┌──

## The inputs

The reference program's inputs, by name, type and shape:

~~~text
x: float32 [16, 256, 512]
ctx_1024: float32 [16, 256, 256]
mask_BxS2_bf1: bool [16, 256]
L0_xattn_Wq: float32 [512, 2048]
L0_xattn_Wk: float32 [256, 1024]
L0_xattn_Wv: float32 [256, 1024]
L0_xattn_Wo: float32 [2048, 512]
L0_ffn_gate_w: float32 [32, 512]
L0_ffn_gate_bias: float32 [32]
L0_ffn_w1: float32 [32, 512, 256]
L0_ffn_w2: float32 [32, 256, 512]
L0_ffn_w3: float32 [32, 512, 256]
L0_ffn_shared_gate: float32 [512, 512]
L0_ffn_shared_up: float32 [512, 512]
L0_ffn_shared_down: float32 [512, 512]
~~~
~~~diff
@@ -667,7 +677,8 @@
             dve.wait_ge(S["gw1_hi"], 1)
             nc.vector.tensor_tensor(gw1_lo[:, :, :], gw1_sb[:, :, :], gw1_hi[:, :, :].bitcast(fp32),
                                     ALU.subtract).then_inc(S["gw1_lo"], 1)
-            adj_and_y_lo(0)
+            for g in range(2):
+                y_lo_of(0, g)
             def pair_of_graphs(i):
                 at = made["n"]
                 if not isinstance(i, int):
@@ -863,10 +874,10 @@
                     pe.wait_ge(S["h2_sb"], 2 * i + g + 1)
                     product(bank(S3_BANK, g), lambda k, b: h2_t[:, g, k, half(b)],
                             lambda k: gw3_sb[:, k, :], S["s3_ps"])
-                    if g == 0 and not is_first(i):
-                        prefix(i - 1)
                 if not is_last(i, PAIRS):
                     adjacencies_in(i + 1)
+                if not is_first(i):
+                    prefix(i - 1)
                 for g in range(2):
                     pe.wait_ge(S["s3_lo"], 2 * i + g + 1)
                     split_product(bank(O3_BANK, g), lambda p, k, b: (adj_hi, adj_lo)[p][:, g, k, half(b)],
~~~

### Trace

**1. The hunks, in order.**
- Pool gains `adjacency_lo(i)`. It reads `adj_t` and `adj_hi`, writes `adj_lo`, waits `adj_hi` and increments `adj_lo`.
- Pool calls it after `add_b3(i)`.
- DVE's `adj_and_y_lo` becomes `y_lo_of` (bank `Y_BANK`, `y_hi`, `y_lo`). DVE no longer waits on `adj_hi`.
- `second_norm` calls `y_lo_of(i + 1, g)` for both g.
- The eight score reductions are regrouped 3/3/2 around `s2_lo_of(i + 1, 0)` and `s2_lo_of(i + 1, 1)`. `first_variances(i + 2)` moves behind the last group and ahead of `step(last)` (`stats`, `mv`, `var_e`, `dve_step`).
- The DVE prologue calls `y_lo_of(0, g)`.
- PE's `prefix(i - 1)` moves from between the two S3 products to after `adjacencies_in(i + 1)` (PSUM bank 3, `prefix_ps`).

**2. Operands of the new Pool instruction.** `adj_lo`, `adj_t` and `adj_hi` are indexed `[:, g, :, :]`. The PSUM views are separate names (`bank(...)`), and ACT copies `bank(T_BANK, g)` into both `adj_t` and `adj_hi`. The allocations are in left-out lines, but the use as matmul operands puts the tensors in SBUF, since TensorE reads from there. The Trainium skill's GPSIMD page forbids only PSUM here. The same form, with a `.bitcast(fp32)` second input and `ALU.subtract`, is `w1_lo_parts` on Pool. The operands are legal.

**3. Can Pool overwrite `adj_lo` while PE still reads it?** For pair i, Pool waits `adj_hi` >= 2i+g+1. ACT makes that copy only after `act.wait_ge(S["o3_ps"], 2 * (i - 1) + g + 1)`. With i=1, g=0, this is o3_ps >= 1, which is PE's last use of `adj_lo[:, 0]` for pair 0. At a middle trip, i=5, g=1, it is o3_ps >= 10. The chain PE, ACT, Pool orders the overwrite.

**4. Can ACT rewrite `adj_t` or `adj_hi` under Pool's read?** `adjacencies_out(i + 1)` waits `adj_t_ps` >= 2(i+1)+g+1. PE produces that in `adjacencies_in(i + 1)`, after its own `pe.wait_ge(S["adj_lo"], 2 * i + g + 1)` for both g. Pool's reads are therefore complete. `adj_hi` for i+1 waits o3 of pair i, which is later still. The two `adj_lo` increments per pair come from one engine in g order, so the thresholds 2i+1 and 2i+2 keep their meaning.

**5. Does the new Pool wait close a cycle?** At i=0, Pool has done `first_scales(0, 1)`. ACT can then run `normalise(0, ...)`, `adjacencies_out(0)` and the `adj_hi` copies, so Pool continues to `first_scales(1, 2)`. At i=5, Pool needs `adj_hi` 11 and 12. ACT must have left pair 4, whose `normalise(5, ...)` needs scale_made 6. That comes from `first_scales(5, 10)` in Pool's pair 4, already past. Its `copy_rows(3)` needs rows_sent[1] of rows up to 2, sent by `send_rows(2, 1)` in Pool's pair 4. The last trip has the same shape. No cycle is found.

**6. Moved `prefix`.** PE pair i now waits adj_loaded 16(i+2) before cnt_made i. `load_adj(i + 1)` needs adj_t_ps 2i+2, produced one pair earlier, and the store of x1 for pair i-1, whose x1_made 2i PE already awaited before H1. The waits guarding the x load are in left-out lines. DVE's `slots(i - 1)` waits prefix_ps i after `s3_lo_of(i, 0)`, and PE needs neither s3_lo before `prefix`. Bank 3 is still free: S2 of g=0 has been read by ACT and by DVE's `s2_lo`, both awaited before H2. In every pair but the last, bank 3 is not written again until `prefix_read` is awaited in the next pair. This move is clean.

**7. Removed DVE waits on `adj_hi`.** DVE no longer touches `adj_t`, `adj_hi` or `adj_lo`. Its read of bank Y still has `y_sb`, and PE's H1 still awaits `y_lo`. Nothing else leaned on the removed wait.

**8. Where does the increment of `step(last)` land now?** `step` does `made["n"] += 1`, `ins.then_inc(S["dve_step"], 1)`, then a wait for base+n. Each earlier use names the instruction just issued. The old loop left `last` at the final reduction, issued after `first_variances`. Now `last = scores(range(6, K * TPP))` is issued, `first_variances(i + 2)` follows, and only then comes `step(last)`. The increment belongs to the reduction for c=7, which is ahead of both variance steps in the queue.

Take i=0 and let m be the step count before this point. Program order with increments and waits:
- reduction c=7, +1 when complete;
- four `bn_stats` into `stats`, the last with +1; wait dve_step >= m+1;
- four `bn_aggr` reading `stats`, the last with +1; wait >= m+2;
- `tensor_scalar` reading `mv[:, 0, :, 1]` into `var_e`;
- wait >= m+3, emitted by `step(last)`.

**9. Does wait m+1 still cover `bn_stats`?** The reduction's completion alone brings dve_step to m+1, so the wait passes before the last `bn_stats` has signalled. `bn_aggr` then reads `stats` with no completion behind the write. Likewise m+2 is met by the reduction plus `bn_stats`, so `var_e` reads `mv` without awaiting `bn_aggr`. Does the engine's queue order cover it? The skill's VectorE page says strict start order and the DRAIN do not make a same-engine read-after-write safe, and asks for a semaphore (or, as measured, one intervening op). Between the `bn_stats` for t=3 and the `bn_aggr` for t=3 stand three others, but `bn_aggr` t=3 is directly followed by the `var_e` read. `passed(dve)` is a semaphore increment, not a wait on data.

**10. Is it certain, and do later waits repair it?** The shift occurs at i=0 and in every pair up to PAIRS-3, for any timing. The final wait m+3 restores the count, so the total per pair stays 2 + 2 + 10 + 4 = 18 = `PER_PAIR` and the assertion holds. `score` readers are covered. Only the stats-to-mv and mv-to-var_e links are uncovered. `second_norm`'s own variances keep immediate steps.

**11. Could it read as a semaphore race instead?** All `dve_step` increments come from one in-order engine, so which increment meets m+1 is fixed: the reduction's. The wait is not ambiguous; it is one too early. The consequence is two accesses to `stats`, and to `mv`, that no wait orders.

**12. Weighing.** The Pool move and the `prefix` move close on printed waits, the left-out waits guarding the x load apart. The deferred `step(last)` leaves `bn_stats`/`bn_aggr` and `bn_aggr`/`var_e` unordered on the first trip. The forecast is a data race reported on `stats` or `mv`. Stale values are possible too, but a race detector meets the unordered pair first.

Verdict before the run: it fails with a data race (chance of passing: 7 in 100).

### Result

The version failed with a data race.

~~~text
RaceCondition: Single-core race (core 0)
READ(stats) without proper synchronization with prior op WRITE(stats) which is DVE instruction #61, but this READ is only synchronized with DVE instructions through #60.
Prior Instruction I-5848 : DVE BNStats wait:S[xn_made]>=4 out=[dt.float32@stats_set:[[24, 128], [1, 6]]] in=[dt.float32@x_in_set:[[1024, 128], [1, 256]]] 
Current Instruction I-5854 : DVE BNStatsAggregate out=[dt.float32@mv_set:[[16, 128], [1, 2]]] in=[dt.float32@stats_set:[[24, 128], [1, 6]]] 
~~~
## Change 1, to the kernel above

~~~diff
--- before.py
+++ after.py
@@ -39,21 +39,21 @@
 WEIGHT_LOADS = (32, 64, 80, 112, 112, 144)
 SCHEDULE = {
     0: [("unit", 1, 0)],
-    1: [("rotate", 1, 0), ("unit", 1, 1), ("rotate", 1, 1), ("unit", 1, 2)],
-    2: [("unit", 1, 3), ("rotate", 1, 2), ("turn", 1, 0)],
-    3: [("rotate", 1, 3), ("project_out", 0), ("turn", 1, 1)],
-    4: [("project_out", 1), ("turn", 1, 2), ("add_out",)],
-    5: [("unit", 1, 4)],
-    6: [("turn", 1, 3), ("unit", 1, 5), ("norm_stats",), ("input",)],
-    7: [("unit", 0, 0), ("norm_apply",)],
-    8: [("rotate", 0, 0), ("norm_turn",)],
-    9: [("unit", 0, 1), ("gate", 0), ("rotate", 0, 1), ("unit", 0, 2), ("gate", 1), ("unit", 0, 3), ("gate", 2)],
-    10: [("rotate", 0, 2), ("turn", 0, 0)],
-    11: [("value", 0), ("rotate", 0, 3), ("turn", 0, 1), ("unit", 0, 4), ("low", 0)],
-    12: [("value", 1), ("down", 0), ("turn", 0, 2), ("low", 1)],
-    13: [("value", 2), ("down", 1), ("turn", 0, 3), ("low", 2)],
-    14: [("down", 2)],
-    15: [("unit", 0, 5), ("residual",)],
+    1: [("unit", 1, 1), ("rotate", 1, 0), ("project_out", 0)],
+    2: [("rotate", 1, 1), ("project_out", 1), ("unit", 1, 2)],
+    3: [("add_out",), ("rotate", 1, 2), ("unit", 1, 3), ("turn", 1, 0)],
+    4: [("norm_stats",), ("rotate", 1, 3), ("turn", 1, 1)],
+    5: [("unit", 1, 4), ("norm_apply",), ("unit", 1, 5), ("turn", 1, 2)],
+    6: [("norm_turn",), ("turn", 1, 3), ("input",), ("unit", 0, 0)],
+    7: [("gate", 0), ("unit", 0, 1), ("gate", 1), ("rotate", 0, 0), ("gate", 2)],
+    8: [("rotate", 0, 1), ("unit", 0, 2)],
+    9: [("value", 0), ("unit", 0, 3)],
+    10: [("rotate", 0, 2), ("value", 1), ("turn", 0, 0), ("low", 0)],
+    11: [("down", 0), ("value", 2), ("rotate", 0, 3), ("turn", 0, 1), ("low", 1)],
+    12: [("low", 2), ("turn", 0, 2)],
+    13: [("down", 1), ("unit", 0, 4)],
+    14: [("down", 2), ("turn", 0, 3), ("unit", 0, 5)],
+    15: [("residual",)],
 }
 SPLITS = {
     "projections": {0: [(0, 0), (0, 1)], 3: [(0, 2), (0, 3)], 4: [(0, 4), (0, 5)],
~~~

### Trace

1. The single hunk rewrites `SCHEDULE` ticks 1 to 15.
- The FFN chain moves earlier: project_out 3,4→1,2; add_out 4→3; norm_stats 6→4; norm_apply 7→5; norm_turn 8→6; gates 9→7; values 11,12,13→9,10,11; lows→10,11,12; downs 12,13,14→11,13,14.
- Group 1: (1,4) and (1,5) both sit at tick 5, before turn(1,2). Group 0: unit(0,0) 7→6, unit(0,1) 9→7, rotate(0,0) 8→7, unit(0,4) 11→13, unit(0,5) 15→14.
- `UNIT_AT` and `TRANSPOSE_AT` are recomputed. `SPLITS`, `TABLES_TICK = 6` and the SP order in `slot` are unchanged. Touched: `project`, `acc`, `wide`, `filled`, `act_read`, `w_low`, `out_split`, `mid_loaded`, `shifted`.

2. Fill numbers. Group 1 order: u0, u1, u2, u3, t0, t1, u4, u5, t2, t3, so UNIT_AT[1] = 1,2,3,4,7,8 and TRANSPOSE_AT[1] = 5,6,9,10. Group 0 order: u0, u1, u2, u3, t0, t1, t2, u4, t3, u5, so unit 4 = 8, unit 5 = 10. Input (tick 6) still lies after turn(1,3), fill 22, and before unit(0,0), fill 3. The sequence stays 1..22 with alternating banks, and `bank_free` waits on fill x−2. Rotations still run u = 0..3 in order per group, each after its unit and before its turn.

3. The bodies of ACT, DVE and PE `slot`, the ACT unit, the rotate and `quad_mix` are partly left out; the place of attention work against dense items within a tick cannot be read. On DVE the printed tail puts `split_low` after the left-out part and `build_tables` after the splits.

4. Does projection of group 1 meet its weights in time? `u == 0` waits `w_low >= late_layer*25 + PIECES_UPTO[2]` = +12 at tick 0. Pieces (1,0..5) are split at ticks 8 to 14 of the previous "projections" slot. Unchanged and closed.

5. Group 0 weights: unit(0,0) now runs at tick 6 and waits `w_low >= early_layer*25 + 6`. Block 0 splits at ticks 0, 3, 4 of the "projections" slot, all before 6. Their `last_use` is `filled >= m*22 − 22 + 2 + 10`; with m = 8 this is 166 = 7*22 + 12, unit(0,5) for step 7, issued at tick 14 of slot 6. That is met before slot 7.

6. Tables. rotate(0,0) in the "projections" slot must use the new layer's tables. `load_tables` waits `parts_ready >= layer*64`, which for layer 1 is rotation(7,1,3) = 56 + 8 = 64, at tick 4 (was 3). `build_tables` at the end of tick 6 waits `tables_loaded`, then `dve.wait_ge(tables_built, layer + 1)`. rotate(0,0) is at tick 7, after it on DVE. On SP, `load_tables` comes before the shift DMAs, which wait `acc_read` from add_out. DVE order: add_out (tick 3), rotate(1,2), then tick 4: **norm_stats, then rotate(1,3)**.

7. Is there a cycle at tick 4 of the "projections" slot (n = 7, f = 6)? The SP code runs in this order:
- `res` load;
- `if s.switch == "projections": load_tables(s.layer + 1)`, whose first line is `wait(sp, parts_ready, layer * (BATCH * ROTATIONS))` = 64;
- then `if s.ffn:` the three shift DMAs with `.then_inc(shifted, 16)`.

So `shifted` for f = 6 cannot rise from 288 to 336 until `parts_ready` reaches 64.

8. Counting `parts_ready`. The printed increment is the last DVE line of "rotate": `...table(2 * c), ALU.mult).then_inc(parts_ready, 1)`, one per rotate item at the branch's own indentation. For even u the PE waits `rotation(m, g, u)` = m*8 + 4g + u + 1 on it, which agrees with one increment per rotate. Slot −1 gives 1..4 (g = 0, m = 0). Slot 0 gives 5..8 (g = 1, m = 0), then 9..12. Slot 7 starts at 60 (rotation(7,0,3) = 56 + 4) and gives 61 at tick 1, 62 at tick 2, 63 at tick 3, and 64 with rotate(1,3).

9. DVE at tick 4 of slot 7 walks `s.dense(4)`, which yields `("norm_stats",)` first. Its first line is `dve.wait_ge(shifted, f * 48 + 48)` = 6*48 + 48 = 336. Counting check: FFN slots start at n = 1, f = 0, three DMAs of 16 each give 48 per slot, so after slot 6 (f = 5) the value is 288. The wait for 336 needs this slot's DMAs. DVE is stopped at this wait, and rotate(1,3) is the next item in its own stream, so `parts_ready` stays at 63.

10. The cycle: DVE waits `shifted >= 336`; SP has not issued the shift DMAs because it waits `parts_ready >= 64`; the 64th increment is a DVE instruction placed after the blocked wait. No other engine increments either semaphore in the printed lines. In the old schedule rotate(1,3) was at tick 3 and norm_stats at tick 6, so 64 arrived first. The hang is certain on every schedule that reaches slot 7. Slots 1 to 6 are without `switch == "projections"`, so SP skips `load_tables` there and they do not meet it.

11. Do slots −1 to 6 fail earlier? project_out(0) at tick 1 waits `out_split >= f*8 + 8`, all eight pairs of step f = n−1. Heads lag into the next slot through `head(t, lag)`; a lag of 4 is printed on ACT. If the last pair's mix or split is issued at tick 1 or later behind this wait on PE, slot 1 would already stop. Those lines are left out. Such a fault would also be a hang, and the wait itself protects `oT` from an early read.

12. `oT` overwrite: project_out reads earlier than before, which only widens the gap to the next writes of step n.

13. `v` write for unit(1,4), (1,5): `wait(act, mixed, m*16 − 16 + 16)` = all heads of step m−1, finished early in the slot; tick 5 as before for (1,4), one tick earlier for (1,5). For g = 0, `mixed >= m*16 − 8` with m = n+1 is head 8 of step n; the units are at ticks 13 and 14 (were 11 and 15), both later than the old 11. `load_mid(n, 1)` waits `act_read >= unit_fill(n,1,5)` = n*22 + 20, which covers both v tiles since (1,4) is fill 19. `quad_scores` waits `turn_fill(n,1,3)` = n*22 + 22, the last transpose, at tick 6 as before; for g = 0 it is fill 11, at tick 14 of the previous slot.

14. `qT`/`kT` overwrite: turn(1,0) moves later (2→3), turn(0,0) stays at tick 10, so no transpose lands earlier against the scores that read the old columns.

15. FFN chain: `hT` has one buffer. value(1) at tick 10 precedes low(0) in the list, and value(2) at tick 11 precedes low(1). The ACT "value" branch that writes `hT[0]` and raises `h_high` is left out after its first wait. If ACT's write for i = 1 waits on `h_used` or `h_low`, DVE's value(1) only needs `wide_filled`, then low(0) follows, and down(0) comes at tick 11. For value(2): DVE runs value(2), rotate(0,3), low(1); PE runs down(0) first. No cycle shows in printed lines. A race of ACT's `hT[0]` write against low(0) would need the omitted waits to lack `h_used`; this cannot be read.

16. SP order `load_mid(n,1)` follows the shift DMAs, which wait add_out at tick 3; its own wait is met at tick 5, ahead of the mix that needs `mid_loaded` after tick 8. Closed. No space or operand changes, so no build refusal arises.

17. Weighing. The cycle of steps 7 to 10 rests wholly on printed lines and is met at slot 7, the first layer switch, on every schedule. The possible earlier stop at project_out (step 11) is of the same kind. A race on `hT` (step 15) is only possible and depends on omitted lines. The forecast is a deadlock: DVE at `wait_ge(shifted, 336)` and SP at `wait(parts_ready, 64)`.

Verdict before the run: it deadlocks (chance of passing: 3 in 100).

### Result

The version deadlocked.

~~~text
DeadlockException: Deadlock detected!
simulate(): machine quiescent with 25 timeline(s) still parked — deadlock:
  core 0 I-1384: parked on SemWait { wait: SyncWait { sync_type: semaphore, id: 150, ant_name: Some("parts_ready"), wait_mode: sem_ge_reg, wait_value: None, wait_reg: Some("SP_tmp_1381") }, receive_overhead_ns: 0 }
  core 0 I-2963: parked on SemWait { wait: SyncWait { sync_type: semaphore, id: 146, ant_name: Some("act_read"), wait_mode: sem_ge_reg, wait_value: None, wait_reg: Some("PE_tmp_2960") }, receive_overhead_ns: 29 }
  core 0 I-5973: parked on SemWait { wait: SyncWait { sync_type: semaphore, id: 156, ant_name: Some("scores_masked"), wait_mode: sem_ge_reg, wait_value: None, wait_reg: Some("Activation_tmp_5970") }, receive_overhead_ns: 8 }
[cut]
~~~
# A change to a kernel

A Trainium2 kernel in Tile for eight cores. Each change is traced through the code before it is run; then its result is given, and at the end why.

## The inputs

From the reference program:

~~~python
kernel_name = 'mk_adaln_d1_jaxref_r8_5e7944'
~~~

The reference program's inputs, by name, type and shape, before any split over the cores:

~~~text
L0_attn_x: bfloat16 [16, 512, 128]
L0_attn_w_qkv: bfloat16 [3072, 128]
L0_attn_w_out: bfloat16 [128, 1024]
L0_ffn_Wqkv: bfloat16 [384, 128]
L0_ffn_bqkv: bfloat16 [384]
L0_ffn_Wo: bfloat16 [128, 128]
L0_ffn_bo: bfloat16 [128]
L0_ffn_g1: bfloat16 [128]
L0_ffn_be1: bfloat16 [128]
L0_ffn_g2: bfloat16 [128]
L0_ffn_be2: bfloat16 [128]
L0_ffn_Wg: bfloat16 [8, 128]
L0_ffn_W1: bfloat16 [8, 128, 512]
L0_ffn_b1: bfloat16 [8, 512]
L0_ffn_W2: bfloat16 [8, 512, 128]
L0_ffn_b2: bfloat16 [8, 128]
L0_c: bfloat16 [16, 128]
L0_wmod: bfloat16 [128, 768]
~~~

└──

ASSIGNMENT: Above are records; repeat only the lines starting at the line with "READ(stats) without proper" and ending at the line with "Current Instruction I-5854", exactly as they appear, both included.

RESULT FOR THIS EXERCISE:
READ(stats) without proper synchronization with prior op WRITE(stats) which is DVE instruction #61, but this READ is only synchronized with DVE instructions through #60.
Prior Instruction I-5848 : DVE BNStats wait:S[xn_made]>=4 out=[dt.float32@stats_set:[[24, 128], [1, 6]]] in=[dt.float32@x_in_set:[[1024, 128], [1, 256]]] 
Current Instruction I-5854 : DVE BNStatsAggregate out=[dt.float32@mv_set:[[16, 128], [1, 2]]] in=[dt.float32@stats_set:[[24, 128], [1, 6]]] 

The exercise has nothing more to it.